Antes "usuarios" y ahora "clientes", los pasajeros que deben hacer frente al aumento de las tarifas, se ven recompensados con la presencia de una asistente que les explicará el por què de los retrasos y las causas ignotas de los accidentes. Les encontrarà los paraguas y los libros olvidados sobre el tren y dispondrà, algùn dìa, de toda la tecnologìa moderna para resolver el terrible problema de los pasajeros en sillas de ruedas. Confeccionarà cartelitos primorosos que informaràn "a la distinguida clientela" que los trenes de ayer han cambiado horario "por causas de fuerza mayor", sin saber que las locomotoras estàn paradas en los talleres sin personal y sin repuestos.
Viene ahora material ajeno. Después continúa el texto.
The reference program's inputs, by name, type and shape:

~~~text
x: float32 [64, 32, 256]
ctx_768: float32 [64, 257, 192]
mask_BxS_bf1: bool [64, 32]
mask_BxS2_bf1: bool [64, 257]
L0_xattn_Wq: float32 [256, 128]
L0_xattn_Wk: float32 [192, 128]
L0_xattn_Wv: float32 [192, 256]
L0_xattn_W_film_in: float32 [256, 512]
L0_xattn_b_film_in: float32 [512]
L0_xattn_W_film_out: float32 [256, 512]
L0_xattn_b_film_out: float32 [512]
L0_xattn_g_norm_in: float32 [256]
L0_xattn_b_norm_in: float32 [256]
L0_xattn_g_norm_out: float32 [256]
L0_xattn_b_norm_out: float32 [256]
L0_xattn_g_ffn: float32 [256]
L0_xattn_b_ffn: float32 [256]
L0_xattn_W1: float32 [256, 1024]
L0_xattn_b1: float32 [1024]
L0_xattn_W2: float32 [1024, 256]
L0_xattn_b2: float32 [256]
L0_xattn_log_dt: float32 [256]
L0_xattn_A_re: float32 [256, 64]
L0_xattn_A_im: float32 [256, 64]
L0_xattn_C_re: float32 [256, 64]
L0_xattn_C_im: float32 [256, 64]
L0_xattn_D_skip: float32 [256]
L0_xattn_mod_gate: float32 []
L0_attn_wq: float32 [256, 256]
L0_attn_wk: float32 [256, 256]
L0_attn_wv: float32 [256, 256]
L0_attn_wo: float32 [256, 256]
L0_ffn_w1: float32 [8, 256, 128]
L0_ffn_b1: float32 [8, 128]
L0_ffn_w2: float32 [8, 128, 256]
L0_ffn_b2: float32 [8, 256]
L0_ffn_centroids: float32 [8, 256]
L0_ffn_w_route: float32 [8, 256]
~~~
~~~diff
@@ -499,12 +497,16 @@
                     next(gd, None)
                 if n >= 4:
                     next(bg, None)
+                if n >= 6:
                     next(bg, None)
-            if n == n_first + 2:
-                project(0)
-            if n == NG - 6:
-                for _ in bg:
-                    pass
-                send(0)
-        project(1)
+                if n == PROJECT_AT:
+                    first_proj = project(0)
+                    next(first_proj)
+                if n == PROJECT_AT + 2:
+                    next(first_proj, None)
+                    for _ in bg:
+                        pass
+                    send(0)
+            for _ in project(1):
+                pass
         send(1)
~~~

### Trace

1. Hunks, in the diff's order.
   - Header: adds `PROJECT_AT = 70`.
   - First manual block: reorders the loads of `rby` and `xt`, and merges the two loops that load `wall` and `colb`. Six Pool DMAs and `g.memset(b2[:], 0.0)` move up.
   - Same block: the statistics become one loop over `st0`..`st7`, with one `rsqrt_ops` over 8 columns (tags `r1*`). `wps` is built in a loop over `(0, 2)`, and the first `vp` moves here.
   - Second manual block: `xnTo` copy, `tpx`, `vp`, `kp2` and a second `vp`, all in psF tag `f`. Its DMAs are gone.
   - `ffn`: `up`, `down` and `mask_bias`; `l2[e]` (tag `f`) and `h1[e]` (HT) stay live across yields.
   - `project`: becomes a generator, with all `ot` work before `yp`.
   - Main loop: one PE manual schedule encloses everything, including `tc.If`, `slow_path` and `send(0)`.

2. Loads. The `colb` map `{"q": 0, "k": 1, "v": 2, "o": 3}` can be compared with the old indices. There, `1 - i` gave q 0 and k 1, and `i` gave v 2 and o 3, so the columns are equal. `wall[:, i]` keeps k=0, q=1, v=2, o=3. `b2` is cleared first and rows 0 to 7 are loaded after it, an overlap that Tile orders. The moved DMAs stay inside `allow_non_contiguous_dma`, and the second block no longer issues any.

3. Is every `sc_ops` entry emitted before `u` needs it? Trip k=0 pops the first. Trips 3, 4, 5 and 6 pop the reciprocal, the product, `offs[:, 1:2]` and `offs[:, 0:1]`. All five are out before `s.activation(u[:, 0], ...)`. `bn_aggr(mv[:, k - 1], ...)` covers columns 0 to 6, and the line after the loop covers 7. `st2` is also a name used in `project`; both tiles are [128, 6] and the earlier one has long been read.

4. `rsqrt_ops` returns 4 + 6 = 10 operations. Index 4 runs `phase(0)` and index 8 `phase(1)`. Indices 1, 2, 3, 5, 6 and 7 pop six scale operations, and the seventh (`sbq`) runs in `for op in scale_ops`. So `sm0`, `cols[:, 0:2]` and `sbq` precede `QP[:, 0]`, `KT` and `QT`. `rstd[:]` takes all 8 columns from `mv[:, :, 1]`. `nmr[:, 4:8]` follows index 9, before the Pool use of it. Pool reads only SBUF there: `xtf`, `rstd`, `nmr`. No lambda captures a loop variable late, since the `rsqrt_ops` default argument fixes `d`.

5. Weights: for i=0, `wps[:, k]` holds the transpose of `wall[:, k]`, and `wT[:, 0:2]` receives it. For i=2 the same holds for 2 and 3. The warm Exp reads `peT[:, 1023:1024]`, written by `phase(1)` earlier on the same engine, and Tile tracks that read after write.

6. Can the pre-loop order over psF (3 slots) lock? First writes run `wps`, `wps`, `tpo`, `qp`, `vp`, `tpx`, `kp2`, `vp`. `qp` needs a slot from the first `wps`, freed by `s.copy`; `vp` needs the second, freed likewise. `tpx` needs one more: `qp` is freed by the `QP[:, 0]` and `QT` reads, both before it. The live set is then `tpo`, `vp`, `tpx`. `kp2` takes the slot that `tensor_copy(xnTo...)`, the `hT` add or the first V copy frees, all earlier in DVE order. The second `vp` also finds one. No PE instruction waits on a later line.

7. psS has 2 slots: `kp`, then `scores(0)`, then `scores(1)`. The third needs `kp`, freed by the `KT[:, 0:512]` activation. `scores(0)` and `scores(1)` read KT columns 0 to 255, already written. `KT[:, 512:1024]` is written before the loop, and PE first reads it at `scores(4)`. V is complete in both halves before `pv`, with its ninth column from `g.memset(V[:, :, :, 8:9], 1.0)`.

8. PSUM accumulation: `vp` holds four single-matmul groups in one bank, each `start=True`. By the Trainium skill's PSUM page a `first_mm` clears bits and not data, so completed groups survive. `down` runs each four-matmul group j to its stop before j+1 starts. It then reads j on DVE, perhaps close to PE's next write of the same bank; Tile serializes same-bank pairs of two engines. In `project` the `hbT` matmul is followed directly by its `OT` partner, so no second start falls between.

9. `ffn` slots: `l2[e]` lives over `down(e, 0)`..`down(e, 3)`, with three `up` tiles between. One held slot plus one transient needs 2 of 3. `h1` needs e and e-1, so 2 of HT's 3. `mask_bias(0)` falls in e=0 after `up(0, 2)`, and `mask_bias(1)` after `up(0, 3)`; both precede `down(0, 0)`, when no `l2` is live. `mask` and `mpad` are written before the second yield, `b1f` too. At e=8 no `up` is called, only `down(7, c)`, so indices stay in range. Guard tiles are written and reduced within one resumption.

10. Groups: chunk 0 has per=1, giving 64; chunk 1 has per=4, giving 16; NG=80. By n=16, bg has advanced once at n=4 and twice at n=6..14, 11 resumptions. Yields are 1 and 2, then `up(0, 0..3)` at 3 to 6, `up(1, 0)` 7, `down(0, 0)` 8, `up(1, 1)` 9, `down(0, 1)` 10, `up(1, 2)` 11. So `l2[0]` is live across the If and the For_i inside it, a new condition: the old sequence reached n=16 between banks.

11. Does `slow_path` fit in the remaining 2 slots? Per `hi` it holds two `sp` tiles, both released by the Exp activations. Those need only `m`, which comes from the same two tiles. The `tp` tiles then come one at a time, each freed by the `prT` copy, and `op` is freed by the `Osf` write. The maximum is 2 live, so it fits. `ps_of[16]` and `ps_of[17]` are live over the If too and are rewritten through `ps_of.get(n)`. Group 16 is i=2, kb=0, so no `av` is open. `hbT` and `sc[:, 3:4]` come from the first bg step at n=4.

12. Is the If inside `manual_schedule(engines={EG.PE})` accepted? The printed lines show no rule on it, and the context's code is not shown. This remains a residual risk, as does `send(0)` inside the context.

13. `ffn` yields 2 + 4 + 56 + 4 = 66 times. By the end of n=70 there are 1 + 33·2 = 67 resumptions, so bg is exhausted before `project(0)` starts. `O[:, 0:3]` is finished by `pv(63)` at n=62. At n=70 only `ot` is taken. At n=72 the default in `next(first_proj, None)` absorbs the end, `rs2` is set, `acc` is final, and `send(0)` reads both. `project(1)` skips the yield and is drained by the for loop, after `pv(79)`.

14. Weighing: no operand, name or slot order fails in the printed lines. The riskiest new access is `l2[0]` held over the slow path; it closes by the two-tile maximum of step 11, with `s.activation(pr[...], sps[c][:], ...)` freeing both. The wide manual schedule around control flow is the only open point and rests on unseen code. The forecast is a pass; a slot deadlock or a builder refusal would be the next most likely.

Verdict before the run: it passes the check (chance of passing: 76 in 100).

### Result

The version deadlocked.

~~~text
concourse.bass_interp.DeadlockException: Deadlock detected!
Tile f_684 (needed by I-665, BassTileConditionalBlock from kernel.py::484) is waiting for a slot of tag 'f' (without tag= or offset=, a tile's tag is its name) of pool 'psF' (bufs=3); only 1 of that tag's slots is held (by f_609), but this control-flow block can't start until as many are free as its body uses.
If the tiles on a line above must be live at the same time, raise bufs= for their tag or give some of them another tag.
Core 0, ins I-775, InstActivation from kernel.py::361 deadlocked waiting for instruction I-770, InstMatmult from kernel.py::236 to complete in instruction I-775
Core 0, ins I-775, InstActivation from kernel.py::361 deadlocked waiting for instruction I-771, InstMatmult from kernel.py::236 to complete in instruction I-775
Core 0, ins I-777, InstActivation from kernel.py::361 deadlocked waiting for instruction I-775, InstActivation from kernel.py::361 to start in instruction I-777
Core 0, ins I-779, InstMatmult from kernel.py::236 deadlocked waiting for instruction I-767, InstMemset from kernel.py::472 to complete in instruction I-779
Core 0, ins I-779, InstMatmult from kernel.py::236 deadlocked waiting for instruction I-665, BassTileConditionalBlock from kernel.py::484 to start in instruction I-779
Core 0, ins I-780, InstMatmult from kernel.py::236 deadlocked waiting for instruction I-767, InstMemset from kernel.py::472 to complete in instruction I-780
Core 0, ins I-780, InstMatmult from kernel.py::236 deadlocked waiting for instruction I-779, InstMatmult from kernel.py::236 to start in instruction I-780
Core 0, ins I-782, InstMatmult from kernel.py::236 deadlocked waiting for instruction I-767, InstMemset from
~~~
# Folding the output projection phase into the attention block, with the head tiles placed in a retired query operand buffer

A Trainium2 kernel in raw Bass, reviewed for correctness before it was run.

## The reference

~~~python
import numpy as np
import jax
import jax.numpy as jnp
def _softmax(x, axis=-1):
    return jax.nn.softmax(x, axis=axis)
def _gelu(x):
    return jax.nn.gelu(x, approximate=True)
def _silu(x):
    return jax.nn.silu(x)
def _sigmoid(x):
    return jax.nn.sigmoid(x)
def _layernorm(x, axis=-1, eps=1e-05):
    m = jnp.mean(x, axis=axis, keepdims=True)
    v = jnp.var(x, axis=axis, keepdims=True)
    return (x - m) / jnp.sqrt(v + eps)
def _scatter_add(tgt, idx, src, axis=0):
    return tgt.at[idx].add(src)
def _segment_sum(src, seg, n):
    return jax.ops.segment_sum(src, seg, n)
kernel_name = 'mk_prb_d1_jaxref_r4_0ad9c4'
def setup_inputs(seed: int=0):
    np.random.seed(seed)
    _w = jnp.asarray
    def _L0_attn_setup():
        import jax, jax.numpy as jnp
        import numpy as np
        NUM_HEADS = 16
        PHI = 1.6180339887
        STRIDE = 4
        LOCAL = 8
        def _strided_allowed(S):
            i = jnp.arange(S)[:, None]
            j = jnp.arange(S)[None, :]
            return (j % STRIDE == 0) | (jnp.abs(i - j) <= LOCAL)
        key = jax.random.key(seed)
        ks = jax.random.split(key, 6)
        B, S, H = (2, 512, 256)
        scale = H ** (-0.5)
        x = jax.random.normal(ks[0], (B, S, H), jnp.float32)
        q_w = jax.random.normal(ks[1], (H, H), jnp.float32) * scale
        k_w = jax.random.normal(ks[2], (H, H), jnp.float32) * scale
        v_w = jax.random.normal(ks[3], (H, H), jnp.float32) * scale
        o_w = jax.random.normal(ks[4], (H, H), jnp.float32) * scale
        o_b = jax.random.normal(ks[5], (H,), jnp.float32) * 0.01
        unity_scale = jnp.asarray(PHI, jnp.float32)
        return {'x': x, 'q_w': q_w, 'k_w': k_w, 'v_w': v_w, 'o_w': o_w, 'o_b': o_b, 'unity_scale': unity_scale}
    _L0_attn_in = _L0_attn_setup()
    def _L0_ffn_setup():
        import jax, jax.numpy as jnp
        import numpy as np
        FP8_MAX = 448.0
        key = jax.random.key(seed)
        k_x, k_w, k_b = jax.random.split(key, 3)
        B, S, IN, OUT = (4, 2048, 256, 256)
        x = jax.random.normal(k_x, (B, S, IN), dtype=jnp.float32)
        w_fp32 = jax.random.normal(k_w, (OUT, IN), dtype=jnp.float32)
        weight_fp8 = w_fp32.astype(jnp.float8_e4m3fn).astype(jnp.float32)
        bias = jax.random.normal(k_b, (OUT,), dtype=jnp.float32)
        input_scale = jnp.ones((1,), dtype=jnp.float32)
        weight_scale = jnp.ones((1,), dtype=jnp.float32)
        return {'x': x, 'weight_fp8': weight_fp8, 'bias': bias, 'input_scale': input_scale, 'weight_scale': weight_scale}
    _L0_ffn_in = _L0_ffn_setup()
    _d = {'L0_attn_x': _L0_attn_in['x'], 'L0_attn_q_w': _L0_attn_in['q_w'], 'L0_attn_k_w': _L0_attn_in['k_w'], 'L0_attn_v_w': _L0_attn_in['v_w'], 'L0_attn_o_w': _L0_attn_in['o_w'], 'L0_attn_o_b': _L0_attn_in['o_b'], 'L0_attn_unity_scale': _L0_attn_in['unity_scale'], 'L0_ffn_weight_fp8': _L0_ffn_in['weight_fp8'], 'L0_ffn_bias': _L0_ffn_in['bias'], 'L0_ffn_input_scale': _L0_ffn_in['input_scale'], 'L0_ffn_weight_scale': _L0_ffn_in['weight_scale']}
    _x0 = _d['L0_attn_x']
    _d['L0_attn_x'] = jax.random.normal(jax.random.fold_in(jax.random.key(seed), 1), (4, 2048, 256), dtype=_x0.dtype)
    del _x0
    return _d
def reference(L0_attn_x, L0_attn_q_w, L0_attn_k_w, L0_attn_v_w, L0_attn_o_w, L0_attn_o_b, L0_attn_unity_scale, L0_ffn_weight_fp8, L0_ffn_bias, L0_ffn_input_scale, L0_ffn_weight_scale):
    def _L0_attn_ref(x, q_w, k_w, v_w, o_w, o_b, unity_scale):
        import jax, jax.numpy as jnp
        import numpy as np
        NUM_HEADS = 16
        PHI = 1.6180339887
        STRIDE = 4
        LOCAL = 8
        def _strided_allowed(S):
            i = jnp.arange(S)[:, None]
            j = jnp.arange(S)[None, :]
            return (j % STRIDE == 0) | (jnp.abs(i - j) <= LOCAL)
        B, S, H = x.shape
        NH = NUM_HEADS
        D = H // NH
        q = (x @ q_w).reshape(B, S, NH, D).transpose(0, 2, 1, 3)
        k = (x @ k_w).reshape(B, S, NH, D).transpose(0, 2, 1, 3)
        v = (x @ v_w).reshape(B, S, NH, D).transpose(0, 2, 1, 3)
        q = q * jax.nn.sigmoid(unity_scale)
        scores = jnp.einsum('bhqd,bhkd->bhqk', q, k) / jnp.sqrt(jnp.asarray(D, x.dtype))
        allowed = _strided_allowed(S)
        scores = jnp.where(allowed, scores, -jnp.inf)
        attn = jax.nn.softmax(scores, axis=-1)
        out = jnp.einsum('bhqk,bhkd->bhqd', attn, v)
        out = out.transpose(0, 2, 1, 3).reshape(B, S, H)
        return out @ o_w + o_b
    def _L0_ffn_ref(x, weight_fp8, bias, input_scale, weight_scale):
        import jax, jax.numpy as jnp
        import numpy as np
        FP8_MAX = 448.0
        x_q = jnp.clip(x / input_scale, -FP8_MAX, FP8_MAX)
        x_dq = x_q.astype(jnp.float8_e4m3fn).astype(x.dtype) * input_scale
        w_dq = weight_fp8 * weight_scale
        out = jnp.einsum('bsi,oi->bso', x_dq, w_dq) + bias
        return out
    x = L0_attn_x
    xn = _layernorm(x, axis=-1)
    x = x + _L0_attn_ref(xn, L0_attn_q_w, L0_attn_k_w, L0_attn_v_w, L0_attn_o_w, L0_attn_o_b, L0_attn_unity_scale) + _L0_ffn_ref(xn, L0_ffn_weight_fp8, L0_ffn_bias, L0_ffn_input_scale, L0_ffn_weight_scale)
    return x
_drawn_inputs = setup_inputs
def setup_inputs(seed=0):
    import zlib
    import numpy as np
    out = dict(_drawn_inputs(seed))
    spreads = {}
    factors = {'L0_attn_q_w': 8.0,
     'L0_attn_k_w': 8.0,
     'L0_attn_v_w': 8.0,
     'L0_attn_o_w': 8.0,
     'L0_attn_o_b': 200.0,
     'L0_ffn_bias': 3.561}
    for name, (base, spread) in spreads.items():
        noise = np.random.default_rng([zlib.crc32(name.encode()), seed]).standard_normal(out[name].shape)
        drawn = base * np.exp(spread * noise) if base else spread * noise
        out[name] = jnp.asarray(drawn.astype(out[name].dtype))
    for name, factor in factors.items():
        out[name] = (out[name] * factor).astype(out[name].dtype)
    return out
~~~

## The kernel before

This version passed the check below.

Ella, con su mejor sonrisa, harà frente al pùblico que viene a reclamar el viaje perdido tratando de explicar la falta de maquinistas, la reducciòn de los tiempos de mantenimiento o las disputas entre dos consorcios que tratan de resolver en los tribunales internacionales si debe pasar primero el tren lujoso francès o los vagones llenos de harina polaca que se encuentran frente a frente dentro de un tunel.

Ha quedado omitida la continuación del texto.